* [TASK OBJECTIVE] Search the records for the string "were", then copy each line that has it.

* [RECORDS SHOWN]
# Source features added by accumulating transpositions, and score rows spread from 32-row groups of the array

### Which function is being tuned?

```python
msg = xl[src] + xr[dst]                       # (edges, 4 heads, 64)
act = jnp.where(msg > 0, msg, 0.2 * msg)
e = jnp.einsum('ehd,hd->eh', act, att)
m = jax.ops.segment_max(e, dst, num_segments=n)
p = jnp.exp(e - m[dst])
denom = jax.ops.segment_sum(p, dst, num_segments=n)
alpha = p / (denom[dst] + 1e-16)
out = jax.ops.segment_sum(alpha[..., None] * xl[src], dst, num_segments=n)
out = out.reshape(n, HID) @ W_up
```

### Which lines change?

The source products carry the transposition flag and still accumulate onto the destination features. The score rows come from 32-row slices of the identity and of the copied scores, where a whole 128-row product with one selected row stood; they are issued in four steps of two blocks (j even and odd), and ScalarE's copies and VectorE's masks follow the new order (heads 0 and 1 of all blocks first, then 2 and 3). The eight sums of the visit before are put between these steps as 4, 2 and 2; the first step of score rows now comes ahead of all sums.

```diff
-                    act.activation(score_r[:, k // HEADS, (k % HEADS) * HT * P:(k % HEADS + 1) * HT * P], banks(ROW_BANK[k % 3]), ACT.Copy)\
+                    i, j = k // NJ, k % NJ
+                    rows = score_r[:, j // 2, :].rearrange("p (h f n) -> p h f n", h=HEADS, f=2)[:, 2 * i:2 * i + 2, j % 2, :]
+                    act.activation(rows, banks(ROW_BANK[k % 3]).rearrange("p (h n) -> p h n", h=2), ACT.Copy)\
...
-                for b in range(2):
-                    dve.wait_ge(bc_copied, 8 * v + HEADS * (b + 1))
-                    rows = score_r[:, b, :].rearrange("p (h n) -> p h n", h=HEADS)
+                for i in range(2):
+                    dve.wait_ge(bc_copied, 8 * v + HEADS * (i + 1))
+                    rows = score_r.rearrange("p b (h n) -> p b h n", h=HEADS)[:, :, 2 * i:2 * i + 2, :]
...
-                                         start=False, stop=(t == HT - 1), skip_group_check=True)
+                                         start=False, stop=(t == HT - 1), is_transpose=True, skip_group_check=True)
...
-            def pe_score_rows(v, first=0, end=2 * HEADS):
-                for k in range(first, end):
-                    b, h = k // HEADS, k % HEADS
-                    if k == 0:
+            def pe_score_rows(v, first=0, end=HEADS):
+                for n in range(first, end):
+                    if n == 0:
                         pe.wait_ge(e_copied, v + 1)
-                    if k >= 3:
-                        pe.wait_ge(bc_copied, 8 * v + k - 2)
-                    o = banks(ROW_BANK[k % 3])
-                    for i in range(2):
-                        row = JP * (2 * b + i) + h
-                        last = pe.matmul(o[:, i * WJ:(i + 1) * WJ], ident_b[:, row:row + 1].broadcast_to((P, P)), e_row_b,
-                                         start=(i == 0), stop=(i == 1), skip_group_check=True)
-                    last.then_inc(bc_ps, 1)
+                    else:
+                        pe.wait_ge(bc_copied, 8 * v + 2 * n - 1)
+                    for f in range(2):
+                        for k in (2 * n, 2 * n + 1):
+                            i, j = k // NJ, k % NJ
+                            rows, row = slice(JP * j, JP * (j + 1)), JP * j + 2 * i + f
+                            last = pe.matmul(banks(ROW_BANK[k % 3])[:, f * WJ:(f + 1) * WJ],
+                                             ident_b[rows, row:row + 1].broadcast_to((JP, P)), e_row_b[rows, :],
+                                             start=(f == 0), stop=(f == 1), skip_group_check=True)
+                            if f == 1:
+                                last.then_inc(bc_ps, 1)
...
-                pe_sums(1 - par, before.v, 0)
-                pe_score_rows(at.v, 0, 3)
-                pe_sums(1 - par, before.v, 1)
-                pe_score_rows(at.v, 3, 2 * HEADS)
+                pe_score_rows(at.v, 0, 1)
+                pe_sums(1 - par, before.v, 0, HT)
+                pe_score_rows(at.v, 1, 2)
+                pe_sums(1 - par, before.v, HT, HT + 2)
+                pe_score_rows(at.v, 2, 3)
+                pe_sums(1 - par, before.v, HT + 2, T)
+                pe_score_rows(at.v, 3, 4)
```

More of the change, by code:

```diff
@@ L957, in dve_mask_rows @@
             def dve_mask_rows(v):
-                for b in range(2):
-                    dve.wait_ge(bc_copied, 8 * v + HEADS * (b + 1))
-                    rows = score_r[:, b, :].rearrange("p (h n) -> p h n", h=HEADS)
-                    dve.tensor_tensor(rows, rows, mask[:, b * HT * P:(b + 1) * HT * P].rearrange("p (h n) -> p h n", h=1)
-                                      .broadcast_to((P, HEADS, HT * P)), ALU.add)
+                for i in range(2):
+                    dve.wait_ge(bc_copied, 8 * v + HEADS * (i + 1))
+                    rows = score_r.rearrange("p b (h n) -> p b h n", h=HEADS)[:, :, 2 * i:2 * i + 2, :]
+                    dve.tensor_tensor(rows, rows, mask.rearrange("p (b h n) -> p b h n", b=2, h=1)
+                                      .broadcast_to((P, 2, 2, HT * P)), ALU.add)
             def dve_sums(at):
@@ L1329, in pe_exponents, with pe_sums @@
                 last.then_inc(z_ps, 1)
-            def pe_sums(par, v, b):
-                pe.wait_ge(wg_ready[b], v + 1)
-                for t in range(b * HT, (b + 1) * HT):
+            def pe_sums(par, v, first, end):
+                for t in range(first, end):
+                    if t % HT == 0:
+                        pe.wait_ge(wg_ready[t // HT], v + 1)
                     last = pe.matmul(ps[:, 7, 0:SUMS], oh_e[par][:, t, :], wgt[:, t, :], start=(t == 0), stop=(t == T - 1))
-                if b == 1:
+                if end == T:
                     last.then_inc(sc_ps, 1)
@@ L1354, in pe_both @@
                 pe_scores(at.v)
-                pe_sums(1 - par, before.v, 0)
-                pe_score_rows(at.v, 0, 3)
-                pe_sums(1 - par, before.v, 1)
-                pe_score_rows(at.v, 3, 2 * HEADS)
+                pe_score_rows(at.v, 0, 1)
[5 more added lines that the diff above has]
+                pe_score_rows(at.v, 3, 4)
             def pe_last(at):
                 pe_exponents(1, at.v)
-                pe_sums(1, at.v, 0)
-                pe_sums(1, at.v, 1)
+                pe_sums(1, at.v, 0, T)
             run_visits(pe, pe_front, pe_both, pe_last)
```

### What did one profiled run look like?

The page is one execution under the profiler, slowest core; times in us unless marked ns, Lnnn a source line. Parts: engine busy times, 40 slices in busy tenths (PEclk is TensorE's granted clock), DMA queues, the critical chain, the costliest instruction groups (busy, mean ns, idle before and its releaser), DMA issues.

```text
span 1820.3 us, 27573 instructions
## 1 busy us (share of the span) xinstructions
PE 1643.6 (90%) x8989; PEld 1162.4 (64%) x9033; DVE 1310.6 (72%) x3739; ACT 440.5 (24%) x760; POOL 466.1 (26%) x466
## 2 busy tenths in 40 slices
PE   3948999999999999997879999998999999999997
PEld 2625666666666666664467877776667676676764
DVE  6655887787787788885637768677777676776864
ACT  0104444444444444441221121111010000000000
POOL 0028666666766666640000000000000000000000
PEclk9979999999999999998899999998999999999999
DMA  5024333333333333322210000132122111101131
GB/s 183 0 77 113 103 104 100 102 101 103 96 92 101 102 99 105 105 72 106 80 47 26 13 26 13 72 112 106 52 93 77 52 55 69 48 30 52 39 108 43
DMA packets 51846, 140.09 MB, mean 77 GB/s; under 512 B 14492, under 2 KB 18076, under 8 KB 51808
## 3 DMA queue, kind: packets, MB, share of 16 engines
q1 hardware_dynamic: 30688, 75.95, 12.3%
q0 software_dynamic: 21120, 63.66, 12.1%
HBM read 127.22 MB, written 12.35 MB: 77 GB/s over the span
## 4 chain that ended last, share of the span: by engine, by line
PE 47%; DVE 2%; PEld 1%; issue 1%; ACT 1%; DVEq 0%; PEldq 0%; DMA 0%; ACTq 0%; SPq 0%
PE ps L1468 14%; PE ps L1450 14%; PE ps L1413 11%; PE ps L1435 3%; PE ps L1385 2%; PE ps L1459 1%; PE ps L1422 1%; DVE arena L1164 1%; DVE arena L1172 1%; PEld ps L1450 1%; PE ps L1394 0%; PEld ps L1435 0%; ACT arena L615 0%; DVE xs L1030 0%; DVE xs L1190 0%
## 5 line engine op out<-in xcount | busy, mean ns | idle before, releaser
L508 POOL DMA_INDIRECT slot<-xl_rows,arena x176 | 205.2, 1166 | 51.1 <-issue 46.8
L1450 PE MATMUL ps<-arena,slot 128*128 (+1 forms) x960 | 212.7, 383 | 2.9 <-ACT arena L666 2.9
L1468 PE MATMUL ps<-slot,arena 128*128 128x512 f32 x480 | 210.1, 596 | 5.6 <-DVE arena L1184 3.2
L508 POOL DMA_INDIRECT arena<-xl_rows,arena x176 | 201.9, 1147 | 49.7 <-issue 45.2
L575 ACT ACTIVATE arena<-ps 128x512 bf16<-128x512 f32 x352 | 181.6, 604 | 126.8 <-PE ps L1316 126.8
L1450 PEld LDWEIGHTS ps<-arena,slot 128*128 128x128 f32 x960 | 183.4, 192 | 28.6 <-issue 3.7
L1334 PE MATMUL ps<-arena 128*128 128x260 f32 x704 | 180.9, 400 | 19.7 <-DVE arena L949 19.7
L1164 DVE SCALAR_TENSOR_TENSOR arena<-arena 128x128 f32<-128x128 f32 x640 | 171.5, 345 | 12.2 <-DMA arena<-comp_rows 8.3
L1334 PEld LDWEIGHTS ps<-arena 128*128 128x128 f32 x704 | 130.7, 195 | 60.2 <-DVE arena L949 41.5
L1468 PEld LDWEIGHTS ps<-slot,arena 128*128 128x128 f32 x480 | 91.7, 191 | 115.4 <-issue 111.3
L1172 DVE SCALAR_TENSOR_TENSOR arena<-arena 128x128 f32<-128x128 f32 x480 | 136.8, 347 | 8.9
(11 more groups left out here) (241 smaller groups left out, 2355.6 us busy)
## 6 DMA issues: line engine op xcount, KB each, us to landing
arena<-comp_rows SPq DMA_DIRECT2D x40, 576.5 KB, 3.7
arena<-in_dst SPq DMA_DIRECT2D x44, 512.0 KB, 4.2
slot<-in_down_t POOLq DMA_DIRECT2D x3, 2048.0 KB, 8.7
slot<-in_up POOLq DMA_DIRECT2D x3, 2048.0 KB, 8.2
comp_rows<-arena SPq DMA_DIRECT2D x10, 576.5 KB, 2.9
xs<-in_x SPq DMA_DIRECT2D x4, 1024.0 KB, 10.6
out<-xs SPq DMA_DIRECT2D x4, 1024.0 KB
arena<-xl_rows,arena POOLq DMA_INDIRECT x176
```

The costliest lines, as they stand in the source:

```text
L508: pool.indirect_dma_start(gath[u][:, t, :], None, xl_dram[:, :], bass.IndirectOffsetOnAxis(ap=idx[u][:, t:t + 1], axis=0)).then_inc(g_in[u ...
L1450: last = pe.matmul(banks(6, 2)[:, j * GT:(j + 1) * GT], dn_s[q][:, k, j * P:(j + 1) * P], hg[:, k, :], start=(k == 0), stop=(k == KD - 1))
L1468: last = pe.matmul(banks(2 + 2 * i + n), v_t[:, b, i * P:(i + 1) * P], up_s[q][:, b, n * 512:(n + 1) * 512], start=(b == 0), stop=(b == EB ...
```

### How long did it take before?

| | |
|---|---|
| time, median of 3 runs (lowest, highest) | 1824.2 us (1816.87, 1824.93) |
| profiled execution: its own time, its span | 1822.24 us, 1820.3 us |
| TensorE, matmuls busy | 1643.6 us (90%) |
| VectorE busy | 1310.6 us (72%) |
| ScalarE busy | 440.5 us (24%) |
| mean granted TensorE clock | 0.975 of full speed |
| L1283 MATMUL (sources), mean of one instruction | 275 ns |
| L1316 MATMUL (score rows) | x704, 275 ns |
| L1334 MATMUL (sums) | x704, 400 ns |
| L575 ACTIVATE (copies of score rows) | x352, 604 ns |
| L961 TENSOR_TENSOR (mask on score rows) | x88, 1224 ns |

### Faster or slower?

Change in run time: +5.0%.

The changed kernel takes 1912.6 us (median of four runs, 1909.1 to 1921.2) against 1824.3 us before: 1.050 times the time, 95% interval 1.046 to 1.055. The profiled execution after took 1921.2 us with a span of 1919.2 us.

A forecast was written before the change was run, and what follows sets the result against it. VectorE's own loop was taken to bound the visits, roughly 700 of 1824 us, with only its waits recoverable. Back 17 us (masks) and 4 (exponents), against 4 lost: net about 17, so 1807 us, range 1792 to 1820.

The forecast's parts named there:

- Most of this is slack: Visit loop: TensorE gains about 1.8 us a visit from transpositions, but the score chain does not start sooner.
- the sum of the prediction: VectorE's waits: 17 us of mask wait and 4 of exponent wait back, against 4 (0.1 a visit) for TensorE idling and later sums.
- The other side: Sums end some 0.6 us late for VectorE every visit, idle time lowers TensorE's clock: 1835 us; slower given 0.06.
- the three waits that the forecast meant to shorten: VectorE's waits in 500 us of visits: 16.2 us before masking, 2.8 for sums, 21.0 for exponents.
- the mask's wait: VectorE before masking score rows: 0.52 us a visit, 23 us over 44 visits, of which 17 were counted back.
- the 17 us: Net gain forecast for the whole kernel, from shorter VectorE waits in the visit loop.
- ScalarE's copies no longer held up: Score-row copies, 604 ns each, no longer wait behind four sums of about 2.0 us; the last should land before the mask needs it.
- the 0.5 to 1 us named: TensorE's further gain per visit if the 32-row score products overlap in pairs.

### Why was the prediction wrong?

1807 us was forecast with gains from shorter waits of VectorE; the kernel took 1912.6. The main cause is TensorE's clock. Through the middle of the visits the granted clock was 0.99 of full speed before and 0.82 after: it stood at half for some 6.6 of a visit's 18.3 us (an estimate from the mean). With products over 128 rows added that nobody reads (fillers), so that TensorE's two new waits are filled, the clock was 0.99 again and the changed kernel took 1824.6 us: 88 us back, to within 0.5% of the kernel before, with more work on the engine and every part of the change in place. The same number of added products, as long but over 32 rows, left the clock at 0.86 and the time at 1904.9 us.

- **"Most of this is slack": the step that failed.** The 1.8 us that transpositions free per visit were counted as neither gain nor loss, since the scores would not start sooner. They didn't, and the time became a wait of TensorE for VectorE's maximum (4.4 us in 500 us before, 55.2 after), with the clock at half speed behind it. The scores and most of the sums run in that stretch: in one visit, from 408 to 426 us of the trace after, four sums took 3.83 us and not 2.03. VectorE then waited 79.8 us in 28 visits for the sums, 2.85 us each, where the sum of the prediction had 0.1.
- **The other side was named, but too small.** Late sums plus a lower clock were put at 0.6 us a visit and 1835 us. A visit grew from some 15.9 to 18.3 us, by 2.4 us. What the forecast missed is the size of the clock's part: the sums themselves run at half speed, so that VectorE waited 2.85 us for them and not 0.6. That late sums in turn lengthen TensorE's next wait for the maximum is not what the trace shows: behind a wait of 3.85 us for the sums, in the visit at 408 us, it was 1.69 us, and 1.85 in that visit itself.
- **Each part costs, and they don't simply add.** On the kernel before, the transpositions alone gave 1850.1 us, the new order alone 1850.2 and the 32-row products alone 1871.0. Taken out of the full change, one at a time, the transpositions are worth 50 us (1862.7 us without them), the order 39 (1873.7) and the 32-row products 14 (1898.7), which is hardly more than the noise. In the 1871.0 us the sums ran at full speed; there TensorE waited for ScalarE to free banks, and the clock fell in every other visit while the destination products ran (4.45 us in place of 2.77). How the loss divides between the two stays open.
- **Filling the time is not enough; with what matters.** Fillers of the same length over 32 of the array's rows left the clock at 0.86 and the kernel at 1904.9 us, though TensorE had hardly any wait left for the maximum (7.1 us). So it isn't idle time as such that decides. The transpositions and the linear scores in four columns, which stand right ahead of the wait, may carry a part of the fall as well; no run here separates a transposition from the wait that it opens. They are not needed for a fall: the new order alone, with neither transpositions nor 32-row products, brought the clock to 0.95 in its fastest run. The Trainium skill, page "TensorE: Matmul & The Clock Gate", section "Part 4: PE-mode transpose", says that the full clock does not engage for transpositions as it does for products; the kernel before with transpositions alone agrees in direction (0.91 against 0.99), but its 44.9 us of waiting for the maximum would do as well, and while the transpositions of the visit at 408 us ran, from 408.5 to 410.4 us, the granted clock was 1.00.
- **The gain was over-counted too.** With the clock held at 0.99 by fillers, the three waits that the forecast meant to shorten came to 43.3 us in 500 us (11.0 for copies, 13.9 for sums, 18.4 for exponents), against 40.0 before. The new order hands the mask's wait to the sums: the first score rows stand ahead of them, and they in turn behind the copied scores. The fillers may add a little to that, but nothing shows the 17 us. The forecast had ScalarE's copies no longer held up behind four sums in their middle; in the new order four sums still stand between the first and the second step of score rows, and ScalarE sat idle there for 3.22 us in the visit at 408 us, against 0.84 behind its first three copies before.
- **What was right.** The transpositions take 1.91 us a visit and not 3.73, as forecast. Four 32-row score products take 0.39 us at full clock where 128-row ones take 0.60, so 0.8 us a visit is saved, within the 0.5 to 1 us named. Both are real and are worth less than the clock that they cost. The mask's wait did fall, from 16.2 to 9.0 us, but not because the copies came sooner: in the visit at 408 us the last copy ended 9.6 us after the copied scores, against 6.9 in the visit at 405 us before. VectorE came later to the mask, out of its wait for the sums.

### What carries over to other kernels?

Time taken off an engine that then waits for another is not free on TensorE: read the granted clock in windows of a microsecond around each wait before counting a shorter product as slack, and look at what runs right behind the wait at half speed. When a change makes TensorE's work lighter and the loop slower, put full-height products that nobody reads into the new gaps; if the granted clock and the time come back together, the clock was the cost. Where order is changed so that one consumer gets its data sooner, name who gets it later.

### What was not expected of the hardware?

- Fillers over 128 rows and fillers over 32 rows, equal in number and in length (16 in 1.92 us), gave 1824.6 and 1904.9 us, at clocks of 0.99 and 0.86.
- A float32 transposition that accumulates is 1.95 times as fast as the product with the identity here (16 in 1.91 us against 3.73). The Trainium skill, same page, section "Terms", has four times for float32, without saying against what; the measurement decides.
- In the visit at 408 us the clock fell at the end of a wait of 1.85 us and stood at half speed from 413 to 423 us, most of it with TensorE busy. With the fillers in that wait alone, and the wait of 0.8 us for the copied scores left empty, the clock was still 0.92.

* [ANSWER]
- the mask's wait: VectorE before masking score rows: 0.52 us a visit, 23 us over 44 visits, of which 17 were counted back.
- **"Most of this is slack": the step that failed.** The 1.8 us that transpositions free per visit were counted as neither gain nor loss, since the scores would not start sooner. They didn't, and the time became a wait of TensorE for VectorE's maximum (4.4 us in 500 us before, 55.2 after), with the clock at half speed behind it. The scores and most of the sums run in that stretch: in one visit, from 408 to 426 us of the trace after, four sums took 3.83 us and not 2.03. VectorE then waited 79.8 us in 28 visits for the sums, 2.85 us each, where the sum of the prediction had 0.1.
- **The other side was named, but too small.** Late sums plus a lower clock were put at 0.6 us a visit and 1835 us. A visit grew from some 15.9 to 18.3 us, by 2.4 us. What the forecast missed is the size of the clock's part: the sums themselves run at half speed, so that VectorE waited 2.85 us for them and not 0.6. That late sums in turn lengthen TensorE's next wait for the maximum is not what the trace shows: behind a wait of 3.85 us for the sums, in the visit at 408 us, it was 1.69 us, and 1.85 in that visit itself.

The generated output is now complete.